- Screen shot from the opening title sequence
- Genre: Dark comedy; Sitcom;
- Created by: Matt Berry; Rich Fulcher;
- Written by: Matt Berry; Rich Fulcher;
- Directed by: Michael Cumming
- Starring: Matt Berry; Rich Fulcher; Alan Ford;
- Theme music composer: Matt Berry
- Country of origin: United Kingdom
- No. of series: 1
- No. of episodes: 6

Production
- Producer: Charlie Hanson
- Running time: 30 minutes
- Production company: Channel X Productions

Original release
- Network: BBC Three
- Release: 27 February – 3 April 2006

= Snuff Box (TV series) =

British dark sitcom

Snuff Box (sometimes referred to as Berry & Fulcher's Snuff Box) is a British dark sitcom set in London. Starring and written by Matt Berry and Rich Fulcher with additional material by Nick Gargano, it aired on BBC Three in 2006. The series was directed by Brass Eye director Michael Cumming who later directed Berry's Toast of London.

Starring as fictionalized versions of themselves, Berry plays a hangman ("High Executioner to the King of England"), and Fulcher his assistant. The majority of the programme is set in a "gentlemen's club for hangmen", although the show is also interspersed with sequences of sketches, often featuring different characters. The show is set in "no particular time" with deliberately anachronistic sets.

== Background ==
Berry and Fulcher met whilst working together on another BBC Three comedy, The Mighty Boosh. Snuff Box was originally titled Berry & Fulcher's Comedy Bronze.

The show was produced by Channel X Productions, who had previously produced the animated series Popetown for BBC Three in 2005. Popetown had been met with international controversy prior to its broadcast, so was never aired by BBC Three. According to Berry, this led to the commissioning of Snuff Box, as BBC Three owed Channel X Productions a favour. In addition, BBC Three was looking for a new sketch show to replace Little Britain, which had been moved to BBC One for its final series.

== Reception ==
The Guardian described the show as "fantastically dark and cynical".

== DVD release ==
The DVD was released on 16 June 2008.

On 11 October 2011, Severin Films released the series on DVD with a bonus CD of music and other exclusive extra features in the North American market.

==Episodes==
This list is ordered by the original air dates on BBC Three in the United Kingdom.

| No. | Title | Original release date |
| 1 | "Rich's Mother" | 27 February 2006 |
The identity of Rich's mother is a closely guarded secret, but Matt is determined to find out the truth for his own financial gain.
| 2 | "Matt's Diary" | 6 March 2006 |
Rich sets out to humiliate Matt by reading extracts from his diary aloud, in front of the other club members – but retribution is not far away.
| 3 | "Punchline" | 13 March 2006 |
Matt is furious that Rich keeps ruining the punchlines of his jokes – especially as he keeps his friend supplied with whisky and women.
| 4 | "Oh Brothers" | 20 March 2006 |
Matt and Rich must decide where their loyalties lie when their two brothers pay an unwelcome visit to London and stir up trouble.
| 5 | "Love Triangle" | 27 March 2006 |
Tension brews in the strange world of the horrible hangmen, as a beautiful woman causes all kinds of jealous feelings to rise to the fore – and Matt reverts to his devilish ways.
| 6 | "The Wedding" | 3 April 2006 |
Rich plans to tie the knot, finally escaping Matt's clutches and leading a life of his own.
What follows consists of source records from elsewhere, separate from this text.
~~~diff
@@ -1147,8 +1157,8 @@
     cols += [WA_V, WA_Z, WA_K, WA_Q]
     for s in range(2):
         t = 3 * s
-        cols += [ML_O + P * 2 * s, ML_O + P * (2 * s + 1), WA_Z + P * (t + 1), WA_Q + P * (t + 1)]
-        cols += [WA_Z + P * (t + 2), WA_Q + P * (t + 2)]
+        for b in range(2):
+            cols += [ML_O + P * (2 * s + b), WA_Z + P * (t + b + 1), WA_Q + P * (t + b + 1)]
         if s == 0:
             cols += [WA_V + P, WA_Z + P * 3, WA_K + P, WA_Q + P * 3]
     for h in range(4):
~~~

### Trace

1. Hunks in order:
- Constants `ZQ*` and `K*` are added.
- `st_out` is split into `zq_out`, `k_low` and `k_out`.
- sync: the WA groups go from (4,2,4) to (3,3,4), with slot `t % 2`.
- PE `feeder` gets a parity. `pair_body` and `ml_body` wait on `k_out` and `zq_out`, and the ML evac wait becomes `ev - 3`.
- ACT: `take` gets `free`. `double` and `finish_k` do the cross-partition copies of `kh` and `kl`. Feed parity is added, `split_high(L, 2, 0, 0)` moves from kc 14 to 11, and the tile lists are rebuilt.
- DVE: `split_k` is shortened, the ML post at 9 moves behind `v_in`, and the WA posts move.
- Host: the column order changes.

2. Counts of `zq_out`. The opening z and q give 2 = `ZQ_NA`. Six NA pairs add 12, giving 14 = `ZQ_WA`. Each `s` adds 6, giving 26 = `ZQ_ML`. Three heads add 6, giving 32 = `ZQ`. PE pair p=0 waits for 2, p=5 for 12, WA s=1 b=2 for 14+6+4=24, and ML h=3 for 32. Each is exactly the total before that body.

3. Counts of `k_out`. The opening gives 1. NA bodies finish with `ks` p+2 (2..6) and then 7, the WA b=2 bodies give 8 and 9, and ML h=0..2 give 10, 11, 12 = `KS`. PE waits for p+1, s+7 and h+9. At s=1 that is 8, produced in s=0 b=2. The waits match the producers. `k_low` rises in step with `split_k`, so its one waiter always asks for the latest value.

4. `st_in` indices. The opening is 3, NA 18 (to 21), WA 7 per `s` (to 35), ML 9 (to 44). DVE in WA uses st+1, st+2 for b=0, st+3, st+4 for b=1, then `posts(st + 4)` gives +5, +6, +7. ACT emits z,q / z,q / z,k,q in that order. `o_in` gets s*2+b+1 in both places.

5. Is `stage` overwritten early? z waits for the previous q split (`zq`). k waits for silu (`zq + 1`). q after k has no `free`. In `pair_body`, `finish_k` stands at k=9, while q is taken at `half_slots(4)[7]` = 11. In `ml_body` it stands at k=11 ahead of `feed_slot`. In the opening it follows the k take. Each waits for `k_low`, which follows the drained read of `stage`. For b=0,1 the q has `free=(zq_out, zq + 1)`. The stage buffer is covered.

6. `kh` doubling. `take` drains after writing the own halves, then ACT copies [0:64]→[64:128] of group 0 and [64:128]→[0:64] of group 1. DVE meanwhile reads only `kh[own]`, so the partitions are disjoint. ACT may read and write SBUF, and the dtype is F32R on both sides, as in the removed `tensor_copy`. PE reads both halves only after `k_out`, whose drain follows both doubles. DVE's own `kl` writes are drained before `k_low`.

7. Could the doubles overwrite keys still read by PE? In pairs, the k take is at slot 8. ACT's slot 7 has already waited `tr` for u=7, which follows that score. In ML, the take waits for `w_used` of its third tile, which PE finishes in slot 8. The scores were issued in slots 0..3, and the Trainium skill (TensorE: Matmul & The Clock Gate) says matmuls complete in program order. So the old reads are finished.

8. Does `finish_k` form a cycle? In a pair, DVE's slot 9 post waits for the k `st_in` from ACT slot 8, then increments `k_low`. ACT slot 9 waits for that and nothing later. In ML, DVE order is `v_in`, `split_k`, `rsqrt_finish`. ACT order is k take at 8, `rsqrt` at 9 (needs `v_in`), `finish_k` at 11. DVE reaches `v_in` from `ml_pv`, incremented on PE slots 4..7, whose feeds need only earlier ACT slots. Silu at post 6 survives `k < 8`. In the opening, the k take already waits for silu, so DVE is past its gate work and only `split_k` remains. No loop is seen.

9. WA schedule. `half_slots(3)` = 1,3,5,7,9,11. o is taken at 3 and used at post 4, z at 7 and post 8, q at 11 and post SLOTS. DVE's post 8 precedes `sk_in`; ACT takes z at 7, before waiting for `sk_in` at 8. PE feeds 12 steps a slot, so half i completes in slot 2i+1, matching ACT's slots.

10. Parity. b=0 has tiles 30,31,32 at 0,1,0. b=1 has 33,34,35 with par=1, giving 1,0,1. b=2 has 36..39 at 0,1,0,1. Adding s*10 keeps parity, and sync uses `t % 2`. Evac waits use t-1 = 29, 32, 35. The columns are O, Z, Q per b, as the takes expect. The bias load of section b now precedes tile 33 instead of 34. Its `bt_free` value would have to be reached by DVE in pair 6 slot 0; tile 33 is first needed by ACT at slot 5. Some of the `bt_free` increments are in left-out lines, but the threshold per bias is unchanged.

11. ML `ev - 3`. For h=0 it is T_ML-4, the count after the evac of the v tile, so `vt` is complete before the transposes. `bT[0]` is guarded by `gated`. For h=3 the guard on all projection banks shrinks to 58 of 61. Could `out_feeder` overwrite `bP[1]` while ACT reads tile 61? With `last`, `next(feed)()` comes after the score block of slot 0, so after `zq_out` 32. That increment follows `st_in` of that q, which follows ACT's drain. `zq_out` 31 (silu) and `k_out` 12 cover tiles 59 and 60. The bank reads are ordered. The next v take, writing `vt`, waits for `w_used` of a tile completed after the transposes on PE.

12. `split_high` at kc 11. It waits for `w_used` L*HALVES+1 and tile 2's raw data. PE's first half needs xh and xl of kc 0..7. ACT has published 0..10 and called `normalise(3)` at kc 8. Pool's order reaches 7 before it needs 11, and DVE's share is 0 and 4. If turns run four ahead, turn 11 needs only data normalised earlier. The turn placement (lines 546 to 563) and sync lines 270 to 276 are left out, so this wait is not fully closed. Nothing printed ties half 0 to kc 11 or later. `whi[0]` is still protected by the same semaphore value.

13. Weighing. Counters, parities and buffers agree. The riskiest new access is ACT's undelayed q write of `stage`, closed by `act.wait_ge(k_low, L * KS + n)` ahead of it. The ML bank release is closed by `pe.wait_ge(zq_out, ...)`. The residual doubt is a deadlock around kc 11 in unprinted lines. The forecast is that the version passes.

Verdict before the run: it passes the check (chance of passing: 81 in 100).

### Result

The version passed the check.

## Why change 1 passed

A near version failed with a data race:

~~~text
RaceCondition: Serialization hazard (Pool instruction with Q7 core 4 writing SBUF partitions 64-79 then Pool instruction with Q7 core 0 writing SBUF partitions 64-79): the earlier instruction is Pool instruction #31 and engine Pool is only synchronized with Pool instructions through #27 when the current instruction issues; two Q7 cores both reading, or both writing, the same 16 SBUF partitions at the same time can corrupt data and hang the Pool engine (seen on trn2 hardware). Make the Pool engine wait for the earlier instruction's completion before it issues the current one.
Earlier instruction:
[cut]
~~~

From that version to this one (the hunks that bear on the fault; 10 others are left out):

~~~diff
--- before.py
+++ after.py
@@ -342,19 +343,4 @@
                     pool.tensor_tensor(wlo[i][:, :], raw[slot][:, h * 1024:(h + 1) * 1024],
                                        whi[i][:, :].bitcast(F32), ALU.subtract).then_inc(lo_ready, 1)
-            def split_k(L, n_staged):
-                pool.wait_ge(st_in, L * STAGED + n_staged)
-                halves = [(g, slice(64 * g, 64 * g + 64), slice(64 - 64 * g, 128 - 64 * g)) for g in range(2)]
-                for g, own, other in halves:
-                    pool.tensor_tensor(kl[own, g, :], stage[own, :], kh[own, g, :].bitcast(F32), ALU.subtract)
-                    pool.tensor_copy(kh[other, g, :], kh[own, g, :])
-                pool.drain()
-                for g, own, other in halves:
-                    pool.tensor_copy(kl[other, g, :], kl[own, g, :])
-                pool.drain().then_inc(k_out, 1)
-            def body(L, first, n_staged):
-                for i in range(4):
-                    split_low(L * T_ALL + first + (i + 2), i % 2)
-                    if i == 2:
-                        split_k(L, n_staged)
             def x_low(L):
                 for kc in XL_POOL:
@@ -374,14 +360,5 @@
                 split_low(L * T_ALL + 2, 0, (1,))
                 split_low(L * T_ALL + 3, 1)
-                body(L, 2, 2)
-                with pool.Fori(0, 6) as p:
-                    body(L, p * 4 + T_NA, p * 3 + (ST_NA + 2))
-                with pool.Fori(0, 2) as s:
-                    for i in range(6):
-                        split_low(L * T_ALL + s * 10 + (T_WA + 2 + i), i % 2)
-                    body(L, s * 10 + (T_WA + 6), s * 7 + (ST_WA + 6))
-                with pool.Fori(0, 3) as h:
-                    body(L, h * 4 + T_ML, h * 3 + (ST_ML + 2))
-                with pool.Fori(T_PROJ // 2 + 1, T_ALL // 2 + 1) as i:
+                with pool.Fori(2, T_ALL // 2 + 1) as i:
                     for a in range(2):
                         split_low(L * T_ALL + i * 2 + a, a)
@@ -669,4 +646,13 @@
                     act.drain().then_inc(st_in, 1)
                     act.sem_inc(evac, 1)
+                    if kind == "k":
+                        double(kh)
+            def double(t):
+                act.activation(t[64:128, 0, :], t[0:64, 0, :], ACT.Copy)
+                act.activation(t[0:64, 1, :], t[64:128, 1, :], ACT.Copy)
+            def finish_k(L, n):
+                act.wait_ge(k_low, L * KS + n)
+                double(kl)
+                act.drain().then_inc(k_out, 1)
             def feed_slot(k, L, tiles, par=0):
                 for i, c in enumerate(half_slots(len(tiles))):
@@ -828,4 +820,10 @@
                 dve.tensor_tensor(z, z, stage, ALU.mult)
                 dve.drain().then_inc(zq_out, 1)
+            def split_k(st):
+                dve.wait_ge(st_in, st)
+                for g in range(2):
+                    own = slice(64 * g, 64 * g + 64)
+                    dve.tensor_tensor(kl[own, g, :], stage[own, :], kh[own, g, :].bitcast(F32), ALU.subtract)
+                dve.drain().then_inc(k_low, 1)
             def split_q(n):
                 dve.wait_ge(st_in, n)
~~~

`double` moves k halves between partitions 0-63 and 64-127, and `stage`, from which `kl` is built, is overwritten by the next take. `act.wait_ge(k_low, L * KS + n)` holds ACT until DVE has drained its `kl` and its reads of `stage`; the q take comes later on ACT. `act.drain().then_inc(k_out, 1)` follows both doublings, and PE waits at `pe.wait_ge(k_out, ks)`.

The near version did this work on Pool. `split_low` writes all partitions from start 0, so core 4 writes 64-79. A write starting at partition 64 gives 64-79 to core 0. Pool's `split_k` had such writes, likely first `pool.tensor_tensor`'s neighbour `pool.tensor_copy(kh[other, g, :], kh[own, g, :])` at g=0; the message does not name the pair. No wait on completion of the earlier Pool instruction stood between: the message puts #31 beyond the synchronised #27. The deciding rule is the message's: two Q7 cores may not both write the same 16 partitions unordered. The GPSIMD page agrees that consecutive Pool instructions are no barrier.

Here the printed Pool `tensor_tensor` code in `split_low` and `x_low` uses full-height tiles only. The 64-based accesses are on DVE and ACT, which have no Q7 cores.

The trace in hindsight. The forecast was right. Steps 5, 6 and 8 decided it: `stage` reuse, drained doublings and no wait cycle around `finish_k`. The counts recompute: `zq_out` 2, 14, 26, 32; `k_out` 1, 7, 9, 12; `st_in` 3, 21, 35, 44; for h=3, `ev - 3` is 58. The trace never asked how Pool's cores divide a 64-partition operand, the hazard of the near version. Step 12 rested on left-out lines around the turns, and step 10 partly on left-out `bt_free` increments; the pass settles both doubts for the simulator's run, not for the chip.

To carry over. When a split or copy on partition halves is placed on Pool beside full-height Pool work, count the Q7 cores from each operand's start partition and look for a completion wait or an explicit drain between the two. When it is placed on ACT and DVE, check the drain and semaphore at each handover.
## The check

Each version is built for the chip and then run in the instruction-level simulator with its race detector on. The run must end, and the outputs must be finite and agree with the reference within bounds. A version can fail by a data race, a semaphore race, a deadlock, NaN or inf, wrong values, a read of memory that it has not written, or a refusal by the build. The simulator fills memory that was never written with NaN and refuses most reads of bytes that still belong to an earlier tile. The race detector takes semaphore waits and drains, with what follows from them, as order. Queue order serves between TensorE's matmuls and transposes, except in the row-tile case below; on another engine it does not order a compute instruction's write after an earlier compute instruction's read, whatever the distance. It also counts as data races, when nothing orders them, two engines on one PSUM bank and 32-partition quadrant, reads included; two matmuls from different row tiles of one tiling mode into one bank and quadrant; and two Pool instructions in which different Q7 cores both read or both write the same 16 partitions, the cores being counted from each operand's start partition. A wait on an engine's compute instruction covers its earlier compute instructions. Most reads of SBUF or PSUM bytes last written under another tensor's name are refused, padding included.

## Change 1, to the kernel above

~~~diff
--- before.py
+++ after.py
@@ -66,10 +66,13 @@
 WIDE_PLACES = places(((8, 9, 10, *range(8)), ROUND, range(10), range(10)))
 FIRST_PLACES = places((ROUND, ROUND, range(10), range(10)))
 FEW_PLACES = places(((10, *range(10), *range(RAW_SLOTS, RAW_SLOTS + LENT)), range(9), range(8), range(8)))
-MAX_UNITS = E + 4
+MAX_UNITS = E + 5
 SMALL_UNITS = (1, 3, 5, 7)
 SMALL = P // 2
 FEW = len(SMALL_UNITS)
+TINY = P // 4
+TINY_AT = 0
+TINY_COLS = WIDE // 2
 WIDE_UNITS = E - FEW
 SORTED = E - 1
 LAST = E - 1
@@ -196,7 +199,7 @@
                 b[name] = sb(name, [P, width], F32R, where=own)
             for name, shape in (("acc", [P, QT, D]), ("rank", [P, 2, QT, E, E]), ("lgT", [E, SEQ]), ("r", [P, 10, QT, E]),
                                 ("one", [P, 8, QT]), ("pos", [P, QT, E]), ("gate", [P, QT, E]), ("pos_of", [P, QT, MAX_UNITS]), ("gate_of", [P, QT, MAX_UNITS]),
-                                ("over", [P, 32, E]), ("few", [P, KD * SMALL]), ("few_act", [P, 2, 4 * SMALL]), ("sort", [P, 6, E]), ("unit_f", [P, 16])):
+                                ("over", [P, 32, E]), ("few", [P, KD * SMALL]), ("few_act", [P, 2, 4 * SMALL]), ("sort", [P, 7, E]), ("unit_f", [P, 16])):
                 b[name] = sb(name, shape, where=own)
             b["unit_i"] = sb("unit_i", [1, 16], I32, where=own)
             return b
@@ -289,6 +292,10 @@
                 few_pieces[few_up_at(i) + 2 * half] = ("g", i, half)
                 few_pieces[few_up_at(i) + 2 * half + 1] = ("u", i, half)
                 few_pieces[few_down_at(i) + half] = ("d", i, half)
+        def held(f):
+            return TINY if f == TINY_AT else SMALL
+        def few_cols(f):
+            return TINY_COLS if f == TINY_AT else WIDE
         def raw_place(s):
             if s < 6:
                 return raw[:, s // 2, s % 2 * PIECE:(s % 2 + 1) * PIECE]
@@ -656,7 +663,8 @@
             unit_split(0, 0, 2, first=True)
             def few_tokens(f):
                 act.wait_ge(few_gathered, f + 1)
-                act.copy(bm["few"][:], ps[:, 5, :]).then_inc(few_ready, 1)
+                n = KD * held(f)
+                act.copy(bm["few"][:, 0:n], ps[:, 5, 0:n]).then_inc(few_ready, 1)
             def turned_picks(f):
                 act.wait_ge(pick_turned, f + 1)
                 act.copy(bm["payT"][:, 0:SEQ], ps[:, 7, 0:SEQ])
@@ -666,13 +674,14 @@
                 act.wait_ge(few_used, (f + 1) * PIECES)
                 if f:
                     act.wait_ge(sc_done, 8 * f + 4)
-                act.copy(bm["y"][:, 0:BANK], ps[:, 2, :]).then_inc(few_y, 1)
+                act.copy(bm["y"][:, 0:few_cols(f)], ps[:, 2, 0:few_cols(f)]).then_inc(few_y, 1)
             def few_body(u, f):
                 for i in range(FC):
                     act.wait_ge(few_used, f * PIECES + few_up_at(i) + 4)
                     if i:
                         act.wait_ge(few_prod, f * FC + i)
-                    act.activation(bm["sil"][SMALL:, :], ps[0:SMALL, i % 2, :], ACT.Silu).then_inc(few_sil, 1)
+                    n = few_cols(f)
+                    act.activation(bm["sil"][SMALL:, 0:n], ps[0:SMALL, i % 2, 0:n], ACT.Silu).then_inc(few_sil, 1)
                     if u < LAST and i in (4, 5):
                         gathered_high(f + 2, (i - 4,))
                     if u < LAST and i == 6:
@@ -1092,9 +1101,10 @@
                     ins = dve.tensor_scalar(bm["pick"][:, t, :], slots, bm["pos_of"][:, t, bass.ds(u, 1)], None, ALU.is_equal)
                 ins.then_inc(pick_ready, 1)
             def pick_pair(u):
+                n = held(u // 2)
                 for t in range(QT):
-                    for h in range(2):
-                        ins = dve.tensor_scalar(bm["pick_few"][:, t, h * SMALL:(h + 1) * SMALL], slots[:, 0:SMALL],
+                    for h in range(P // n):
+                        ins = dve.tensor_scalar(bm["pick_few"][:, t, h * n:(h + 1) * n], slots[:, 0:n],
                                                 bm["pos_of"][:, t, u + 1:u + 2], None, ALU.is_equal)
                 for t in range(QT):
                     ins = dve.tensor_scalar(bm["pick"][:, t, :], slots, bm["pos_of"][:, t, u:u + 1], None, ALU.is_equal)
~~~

However, his fellow hangman is determined to keep him in the gentleman's club, whatever it takes.

==Music==
The Snuff Box theme is used repeatedly throughout the series. Matt Berry composed the music, both themes and incidental. He sang most of the vocal parts and played most of the instruments. He recorded the theme tune in his flat. English composer Tony Hatch advised Berry on the brass sections.

The film Dredd featured the Snuff Box theme in a few scenes.